Computers are extremely good at numbers, but they haven’t put many human mathematicians out of a job. Until recently, he could barely hold his own in high school level mathematics competitions.
But now Google’s DeepMind team has created AlphaProof, an AI system that matches the performance of silver medalists at the 2024 International Mathematical Olympiad, falling just one point short of a gold medal at the world’s most prestigious undergraduate mathematics competition. And this is a big thing.
true understanding
The reason computers perform poorly in math competitions is that, although they far exceed humanity’s ability to perform calculations, they are not really as good at the logic and reasoning required for advanced mathematics. Put differently, they are really good at calculating fast, but they are usually unable to understand why they are doing so. While something like addition seems simple, humans can do semi-formal proofs based on the definitions of addition or go for fully formal Peano arithmetic that defines operations like addition through the properties and principles of natural numbers.

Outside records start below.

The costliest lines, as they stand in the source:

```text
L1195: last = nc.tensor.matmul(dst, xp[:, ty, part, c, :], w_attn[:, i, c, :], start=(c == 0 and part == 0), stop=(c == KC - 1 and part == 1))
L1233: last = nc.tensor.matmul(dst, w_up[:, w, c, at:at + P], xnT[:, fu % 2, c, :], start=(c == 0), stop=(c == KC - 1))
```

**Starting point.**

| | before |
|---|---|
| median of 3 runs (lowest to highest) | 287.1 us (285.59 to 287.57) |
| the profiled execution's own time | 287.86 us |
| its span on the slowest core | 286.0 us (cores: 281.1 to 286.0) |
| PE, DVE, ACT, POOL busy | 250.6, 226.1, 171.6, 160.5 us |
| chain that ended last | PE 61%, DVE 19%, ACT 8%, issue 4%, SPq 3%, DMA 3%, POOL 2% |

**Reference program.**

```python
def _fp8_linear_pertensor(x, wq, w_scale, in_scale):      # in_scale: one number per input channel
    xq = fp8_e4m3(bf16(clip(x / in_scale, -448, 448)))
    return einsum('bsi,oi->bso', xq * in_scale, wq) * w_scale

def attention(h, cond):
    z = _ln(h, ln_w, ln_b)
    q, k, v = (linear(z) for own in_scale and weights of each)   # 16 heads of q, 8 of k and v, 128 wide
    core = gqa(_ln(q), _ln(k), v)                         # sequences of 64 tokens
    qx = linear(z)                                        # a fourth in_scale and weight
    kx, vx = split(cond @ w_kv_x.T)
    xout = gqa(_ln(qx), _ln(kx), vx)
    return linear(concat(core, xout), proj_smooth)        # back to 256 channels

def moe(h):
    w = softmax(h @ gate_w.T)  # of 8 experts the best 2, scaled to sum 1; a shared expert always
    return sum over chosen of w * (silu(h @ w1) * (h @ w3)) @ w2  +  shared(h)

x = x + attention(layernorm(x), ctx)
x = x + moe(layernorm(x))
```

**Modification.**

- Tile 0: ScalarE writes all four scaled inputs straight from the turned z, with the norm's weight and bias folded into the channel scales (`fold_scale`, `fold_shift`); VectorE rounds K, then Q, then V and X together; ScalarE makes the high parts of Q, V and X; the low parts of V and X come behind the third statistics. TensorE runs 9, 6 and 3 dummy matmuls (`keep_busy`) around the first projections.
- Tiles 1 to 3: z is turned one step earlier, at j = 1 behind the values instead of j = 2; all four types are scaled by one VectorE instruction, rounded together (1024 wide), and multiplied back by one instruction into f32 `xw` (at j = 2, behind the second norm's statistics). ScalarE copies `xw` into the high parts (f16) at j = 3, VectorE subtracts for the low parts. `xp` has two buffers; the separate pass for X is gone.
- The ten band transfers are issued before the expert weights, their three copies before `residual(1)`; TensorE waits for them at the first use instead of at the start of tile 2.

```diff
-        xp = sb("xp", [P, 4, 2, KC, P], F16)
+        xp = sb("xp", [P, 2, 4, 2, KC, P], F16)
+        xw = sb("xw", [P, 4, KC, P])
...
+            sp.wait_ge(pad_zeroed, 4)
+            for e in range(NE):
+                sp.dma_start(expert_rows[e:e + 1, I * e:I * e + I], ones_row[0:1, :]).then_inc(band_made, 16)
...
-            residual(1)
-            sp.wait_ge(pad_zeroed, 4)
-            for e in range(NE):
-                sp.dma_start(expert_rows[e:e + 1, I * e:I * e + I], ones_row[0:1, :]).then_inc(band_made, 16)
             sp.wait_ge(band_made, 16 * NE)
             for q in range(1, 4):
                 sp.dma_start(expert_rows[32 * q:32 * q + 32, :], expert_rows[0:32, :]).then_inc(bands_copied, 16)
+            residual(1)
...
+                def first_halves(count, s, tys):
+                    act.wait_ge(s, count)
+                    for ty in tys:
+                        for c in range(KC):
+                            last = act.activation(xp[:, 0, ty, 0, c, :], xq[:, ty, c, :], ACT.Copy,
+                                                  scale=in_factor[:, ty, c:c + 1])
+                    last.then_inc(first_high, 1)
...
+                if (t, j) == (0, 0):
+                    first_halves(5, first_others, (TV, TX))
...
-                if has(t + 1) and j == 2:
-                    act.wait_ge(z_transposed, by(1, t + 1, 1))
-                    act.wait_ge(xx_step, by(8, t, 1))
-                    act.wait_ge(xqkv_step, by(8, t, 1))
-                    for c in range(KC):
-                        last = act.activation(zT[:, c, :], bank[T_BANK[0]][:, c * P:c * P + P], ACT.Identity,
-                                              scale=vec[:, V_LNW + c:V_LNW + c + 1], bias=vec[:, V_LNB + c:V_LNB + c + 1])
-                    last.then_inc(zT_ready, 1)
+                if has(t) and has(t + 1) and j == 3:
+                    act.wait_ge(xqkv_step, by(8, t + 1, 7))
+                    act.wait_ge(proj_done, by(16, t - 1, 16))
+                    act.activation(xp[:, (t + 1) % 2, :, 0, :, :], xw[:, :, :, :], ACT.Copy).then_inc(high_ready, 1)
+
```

To perform a proof, humans must understand the structure of mathematics. The way mathematicians construct proofs, the number of steps they take to reach a conclusion, and how cleverly they design those steps, is a testament to their genius, ingenuity, and mathematical elegance. “You know, Bertrand Russell published a 500-page book proving that one plus one equals two,” says Thomas Hubert, a DeepMind researcher and lead author of the AlphaProof study.
The team at DeepMind wanted to develop an AI that could understand mathematics at this level. The work started with solving a common AI problem: lack of training data.
translator of math problems
The large language models powering AI systems like Chat GPT learn from billions of pages of text. Because their training database contains texts on mathematics – all notebooks and works of famous mathematicians – they show some degree of success in proving mathematical statements. But they are limited in the way they operate: they rely on using giant neural nets to predict the next word or token in sequences generated in response to user signals. Their reasoning is statistical by design, meaning they only give answers that seem “right.”